*Exercise instructions*: In this material, which lines include the string "latent"? Show them.

*Given records*:
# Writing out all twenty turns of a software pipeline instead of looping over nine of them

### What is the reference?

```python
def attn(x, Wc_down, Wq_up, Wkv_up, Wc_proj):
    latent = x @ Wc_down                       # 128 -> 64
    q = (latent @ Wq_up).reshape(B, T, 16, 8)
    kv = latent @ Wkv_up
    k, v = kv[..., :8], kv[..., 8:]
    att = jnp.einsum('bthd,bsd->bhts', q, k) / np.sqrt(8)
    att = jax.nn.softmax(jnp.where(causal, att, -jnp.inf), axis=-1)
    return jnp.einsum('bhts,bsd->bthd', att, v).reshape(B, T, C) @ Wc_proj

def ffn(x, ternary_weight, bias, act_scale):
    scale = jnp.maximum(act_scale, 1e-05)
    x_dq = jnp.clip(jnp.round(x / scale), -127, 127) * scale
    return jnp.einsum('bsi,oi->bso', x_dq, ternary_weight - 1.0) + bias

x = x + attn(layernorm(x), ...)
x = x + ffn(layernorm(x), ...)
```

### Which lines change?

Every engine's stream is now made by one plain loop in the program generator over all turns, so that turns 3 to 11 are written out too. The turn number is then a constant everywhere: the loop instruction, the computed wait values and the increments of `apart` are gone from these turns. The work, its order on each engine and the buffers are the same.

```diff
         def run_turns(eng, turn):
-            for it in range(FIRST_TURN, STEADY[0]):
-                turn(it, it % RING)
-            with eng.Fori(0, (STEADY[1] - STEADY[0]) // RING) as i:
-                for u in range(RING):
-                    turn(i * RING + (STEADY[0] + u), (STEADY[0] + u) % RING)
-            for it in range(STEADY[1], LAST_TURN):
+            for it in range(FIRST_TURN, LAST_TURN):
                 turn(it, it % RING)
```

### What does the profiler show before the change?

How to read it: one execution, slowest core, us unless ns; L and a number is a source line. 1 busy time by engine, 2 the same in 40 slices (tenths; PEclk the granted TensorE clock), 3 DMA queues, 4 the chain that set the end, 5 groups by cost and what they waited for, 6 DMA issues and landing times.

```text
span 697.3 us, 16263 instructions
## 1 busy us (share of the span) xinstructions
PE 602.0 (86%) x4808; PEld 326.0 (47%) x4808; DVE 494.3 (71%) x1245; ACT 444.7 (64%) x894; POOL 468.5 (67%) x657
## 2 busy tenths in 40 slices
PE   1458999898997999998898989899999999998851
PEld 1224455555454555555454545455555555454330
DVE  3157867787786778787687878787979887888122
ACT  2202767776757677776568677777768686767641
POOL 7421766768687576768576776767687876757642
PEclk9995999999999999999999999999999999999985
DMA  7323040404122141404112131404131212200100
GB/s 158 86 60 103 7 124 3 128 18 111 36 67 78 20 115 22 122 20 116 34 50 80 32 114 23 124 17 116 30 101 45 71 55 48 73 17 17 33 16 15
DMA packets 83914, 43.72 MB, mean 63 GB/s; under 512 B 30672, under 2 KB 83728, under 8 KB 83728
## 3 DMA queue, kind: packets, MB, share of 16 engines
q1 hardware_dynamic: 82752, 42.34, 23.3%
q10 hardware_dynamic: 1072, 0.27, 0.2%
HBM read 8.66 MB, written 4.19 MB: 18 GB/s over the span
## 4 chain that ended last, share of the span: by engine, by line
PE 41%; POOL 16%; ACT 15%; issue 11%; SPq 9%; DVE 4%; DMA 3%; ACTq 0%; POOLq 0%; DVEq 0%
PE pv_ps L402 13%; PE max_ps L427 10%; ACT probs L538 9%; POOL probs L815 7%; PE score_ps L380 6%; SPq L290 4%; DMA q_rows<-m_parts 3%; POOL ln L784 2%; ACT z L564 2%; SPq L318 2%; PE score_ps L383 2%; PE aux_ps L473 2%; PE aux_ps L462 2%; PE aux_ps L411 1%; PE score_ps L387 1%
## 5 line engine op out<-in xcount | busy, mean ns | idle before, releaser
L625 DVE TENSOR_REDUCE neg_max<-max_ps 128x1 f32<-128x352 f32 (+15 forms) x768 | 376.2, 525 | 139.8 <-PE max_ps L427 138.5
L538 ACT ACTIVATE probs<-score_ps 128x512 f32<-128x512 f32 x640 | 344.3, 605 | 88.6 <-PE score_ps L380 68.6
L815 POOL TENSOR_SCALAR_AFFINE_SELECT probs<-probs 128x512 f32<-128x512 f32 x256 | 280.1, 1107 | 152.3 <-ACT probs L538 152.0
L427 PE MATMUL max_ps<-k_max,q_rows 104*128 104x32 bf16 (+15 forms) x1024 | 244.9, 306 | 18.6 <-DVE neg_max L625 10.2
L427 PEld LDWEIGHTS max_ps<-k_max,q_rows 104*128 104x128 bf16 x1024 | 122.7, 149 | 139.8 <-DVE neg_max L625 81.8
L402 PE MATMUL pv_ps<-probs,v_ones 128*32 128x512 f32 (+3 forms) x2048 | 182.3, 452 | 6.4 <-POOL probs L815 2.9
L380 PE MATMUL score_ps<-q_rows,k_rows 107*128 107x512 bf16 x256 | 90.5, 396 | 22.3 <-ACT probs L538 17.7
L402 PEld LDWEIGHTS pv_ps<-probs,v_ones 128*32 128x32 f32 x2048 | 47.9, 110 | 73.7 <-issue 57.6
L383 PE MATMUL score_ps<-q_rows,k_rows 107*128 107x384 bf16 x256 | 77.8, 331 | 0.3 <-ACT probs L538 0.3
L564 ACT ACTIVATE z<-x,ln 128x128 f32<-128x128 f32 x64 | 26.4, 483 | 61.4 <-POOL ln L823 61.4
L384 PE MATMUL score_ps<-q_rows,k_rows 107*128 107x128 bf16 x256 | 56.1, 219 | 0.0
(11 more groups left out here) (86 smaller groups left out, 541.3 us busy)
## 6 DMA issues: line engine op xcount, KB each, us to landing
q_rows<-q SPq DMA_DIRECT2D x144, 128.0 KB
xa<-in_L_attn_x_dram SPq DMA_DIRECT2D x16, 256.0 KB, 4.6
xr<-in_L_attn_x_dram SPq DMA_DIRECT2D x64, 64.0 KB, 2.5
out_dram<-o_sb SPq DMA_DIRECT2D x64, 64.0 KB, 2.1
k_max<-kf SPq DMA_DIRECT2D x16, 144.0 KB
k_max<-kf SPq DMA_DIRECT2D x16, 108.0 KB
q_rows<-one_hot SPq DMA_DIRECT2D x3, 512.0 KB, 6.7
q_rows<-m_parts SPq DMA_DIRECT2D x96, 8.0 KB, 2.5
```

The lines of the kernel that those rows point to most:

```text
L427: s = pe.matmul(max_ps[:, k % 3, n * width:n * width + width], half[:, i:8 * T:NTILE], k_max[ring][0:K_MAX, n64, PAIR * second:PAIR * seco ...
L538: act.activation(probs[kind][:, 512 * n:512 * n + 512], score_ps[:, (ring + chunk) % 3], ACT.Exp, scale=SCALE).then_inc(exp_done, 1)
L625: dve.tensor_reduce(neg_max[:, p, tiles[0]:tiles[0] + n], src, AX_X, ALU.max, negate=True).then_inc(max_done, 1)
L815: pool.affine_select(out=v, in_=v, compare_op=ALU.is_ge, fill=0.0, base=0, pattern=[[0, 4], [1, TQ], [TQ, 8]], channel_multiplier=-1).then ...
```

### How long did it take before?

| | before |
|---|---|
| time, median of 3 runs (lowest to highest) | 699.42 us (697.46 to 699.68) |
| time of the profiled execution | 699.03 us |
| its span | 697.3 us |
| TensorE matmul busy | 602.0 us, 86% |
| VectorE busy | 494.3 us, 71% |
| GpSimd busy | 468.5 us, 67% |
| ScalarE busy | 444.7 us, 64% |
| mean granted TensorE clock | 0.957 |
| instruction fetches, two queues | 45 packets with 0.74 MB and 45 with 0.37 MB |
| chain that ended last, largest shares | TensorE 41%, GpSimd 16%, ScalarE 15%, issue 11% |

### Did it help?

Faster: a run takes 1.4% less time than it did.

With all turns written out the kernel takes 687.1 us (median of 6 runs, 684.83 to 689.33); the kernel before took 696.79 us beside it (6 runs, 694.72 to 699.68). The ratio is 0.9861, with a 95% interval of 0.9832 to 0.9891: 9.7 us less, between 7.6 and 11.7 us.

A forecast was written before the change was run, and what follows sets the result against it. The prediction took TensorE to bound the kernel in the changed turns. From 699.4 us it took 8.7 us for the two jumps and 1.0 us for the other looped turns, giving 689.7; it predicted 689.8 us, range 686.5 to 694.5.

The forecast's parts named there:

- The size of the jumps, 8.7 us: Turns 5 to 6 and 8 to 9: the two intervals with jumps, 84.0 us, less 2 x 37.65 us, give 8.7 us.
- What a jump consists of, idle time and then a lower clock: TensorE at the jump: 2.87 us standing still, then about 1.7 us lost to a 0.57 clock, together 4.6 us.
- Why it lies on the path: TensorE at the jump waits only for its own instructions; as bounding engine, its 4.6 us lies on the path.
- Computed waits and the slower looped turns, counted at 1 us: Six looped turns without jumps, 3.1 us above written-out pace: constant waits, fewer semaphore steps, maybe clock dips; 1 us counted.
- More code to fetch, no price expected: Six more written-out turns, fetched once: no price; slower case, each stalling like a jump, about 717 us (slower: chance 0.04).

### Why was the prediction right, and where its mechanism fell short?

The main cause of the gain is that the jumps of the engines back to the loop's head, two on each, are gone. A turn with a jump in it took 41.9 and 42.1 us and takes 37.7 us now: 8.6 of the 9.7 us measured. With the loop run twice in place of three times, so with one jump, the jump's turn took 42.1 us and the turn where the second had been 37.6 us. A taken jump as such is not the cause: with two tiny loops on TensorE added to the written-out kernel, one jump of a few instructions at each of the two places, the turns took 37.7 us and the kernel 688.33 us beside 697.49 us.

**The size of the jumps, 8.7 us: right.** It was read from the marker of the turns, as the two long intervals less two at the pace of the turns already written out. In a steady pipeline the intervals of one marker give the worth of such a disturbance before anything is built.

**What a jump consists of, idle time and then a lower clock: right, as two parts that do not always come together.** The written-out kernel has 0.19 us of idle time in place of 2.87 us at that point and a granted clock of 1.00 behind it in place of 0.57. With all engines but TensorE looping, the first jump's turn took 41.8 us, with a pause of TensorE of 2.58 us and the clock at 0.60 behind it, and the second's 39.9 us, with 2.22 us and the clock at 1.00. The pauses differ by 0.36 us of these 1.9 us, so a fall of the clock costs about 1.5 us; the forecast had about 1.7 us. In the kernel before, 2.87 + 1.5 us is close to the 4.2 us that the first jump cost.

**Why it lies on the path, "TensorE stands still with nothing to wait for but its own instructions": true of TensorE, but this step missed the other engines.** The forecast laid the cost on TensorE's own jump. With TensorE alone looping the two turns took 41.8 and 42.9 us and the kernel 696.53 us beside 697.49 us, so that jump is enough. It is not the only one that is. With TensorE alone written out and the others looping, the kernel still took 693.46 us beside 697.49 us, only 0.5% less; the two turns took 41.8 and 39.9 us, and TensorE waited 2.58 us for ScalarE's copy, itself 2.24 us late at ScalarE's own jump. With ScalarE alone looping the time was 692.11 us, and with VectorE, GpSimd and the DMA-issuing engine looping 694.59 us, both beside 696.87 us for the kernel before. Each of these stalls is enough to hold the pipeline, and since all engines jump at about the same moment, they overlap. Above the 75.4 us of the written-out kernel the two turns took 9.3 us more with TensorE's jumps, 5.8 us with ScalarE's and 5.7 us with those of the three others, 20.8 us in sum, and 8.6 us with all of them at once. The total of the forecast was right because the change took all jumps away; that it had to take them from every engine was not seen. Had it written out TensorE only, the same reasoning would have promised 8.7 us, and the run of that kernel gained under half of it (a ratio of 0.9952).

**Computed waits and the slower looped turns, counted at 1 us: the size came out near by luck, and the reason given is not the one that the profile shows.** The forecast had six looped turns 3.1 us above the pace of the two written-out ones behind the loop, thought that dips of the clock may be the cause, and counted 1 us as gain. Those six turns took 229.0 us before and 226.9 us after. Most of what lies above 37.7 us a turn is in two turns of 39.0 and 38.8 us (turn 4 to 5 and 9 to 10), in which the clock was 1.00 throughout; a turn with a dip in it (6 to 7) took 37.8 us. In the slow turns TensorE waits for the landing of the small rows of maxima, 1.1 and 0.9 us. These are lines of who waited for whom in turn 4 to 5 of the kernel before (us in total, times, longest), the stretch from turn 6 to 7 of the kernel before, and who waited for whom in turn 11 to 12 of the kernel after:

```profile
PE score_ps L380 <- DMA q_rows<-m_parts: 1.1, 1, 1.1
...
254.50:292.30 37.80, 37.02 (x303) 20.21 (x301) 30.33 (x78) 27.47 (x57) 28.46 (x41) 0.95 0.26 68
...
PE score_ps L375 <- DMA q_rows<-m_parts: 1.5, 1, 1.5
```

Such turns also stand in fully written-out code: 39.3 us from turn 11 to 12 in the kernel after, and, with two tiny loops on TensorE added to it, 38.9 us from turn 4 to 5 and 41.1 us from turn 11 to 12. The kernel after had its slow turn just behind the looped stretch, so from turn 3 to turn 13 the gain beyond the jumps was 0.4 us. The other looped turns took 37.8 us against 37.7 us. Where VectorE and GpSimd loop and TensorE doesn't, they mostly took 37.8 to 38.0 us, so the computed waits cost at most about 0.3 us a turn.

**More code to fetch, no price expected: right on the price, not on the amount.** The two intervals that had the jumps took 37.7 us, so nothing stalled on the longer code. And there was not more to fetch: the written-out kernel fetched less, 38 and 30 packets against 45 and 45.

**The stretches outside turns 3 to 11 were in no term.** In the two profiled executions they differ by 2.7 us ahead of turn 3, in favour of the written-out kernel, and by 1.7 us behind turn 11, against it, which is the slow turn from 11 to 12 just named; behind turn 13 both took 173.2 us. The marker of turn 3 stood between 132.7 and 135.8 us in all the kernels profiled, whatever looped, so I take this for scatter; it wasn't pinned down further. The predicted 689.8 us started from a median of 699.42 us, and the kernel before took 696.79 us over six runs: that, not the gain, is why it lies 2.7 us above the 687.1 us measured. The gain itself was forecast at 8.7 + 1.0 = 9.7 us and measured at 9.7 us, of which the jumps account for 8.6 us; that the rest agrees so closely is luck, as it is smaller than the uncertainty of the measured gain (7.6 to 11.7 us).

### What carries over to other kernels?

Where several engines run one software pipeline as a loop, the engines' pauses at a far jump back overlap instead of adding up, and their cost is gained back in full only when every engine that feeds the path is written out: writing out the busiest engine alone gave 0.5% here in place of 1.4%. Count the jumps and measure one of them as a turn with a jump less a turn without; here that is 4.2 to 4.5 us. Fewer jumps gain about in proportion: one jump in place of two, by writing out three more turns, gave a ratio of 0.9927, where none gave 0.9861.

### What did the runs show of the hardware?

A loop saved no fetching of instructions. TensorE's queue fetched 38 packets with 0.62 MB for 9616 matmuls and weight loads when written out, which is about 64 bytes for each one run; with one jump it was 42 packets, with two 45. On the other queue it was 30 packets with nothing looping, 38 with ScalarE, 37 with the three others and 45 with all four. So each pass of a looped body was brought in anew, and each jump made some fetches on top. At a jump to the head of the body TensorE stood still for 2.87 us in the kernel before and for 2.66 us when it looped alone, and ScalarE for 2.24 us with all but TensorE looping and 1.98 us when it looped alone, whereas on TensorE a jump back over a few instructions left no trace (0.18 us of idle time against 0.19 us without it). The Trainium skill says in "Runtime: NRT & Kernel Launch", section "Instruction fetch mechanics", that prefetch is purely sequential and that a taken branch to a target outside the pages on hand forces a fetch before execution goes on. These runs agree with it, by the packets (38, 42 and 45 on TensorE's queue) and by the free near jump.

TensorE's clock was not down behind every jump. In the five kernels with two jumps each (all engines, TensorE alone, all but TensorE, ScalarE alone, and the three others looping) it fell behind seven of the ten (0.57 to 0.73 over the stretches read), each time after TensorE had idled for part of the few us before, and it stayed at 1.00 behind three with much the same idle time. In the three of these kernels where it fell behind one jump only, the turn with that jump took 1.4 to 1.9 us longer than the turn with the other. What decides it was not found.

*Exercise result*:
    latent = x @ Wc_down                       # 128 -> 64
    q = (latent @ Wq_up).reshape(B, T, 16, 8)
    kv = latent @ Wkv_up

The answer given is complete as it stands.